• _What to do_:
First find the line with "move by move." in the entries below, then set down exactly every line through the line with "### What carries over to other kernels?", that line included.
Records for this exercise Block Start
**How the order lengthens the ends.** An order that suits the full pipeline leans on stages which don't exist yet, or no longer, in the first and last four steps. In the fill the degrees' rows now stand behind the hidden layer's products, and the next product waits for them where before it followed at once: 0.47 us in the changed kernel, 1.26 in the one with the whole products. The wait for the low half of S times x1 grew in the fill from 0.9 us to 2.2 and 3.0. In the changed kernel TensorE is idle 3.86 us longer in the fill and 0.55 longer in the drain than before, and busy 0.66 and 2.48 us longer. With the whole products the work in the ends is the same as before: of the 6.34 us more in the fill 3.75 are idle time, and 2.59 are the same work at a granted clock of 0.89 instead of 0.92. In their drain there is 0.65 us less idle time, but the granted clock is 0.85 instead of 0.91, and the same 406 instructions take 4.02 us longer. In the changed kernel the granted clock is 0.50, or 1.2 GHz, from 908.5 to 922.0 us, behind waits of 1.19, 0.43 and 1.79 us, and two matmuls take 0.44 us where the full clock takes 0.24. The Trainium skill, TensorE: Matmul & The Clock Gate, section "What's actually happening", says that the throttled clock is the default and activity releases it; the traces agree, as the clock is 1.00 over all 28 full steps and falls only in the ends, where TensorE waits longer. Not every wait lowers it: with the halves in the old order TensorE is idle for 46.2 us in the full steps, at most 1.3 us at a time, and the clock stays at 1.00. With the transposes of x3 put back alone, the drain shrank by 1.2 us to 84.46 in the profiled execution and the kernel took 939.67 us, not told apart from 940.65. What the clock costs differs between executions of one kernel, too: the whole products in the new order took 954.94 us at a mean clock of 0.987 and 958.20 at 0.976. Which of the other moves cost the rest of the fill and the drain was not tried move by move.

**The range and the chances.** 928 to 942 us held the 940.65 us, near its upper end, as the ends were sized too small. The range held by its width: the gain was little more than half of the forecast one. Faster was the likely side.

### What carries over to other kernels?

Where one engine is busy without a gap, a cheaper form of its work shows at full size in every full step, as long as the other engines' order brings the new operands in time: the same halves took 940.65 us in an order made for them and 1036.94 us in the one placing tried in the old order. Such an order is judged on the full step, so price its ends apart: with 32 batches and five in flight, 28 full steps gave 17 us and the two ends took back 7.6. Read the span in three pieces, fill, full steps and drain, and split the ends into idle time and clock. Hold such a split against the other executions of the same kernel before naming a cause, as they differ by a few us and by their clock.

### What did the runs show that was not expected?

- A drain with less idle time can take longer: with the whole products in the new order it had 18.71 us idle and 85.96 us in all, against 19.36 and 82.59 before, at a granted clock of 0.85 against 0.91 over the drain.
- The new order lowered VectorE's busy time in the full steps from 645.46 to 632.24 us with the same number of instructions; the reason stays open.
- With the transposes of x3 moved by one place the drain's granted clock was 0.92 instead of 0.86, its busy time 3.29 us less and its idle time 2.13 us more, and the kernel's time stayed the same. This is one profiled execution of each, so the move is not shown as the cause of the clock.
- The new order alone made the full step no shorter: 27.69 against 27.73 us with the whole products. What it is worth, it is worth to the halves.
Records for this exercise Block End
Records for this exercise Block Start
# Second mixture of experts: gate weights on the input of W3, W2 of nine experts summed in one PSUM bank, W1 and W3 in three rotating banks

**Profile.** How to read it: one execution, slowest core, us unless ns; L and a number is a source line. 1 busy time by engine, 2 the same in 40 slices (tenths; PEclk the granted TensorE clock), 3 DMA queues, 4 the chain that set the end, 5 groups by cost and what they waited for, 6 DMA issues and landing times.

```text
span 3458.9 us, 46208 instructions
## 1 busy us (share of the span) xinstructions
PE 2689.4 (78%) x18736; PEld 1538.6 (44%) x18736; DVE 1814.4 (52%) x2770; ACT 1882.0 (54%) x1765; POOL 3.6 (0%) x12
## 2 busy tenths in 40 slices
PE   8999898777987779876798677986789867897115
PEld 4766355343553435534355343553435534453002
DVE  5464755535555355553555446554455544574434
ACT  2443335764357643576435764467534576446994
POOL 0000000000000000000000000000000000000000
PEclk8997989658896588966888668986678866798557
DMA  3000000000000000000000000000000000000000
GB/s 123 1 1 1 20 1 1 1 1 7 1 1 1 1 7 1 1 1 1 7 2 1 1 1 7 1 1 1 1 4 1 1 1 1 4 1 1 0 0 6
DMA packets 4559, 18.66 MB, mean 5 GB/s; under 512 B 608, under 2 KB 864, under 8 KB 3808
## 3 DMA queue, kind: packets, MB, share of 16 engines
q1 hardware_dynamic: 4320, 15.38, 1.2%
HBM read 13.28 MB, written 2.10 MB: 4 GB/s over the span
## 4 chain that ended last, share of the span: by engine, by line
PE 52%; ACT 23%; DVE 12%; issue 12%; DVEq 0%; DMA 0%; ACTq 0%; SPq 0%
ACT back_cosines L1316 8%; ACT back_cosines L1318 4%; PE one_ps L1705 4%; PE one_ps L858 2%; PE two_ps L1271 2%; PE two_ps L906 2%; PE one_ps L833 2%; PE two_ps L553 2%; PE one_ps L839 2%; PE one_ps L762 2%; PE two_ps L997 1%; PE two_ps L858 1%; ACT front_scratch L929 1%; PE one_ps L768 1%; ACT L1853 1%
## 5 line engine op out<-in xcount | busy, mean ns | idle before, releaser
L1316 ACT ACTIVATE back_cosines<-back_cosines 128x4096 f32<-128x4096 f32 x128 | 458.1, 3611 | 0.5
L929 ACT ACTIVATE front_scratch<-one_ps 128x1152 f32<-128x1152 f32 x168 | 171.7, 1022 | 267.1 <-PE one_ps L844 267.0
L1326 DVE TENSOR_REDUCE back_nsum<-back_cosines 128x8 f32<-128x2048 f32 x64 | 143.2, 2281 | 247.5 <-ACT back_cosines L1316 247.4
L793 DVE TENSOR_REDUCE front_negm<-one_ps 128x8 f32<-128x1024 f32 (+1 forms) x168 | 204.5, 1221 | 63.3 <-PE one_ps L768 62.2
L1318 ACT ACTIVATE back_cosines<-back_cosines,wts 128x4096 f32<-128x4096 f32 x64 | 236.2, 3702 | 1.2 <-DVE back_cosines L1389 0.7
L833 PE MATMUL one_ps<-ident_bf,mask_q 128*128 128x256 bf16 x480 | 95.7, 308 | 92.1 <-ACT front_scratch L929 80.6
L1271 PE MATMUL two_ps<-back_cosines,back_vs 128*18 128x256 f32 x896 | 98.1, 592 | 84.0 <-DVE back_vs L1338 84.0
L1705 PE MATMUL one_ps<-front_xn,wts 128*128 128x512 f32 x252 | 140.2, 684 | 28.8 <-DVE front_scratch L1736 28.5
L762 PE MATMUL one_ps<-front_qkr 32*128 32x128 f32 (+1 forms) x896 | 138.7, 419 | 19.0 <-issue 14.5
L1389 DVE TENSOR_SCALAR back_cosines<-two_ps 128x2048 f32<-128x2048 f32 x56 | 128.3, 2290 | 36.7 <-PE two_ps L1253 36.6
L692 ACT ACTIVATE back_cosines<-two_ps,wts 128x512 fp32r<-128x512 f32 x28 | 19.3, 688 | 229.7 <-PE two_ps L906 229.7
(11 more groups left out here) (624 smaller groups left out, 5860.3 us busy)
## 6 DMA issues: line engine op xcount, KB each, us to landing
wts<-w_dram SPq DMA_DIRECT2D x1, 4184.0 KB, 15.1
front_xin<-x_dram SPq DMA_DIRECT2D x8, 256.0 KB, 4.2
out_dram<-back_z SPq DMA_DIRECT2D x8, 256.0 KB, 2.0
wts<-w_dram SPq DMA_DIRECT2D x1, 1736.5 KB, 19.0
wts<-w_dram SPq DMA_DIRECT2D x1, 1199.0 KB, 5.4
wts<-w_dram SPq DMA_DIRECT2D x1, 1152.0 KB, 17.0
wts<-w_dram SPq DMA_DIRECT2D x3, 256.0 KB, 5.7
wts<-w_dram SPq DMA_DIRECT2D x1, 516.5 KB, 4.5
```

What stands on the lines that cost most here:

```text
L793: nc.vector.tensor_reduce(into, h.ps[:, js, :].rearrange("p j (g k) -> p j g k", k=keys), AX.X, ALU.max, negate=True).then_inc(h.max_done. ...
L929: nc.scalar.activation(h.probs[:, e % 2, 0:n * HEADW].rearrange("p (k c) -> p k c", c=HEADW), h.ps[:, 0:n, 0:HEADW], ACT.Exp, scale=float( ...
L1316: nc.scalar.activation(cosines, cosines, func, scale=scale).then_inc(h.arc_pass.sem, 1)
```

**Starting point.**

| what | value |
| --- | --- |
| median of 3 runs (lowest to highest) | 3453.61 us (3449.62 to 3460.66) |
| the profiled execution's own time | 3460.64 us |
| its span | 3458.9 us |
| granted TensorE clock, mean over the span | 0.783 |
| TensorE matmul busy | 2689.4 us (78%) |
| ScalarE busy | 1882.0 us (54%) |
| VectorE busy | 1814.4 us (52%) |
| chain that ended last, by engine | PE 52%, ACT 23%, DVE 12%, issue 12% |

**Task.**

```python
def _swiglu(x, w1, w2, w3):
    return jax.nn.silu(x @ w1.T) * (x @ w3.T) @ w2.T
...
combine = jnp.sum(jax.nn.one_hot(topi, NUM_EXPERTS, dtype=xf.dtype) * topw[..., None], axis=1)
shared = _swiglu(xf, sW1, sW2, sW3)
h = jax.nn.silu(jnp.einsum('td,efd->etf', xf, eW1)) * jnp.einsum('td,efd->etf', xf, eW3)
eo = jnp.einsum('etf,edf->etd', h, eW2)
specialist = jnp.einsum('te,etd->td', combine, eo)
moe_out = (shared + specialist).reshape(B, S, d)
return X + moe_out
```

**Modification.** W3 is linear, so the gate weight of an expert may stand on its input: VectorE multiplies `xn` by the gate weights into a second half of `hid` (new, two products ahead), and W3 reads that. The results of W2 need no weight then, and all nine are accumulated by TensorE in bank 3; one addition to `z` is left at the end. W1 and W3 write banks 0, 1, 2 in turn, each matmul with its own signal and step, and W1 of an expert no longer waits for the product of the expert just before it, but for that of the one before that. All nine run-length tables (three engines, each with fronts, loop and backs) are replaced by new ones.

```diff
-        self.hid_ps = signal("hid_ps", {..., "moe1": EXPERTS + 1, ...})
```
Records for this exercise Block End
• _Expected answer_:
**How the order lengthens the ends.** An order that suits the full pipeline leans on stages which don't exist yet, or no longer, in the first and last four steps. In the fill the degrees' rows now stand behind the hidden layer's products, and the next product waits for them where before it followed at once: 0.47 us in the changed kernel, 1.26 in the one with the whole products. The wait for the low half of S times x1 grew in the fill from 0.9 us to 2.2 and 3.0. In the changed kernel TensorE is idle 3.86 us longer in the fill and 0.55 longer in the drain than before, and busy 0.66 and 2.48 us longer. With the whole products the work in the ends is the same as before: of the 6.34 us more in the fill 3.75 are idle time, and 2.59 are the same work at a granted clock of 0.89 instead of 0.92. In their drain there is 0.65 us less idle time, but the granted clock is 0.85 instead of 0.91, and the same 406 instructions take 4.02 us longer. In the changed kernel the granted clock is 0.50, or 1.2 GHz, from 908.5 to 922.0 us, behind waits of 1.19, 0.43 and 1.79 us, and two matmuls take 0.44 us where the full clock takes 0.24. The Trainium skill, TensorE: Matmul & The Clock Gate, section "What's actually happening", says that the throttled clock is the default and activity releases it; the traces agree, as the clock is 1.00 over all 28 full steps and falls only in the ends, where TensorE waits longer. Not every wait lowers it: with the halves in the old order TensorE is idle for 46.2 us in the full steps, at most 1.3 us at a time, and the clock stays at 1.00. With the transposes of x3 put back alone, the drain shrank by 1.2 us to 84.46 in the profiled execution and the kernel took 939.67 us, not told apart from 940.65. What the clock costs differs between executions of one kernel, too: the whole products in the new order took 954.94 us at a mean clock of 0.987 and 958.20 at 0.976. Which of the other moves cost the rest of the fill and the drain was not tried move by move.

**The range and the chances.** 928 to 942 us held the 940.65 us, near its upper end, as the ends were sized too small. The range held by its width: the gain was little more than half of the forecast one. Faster was the likely side.

### What carries over to other kernels?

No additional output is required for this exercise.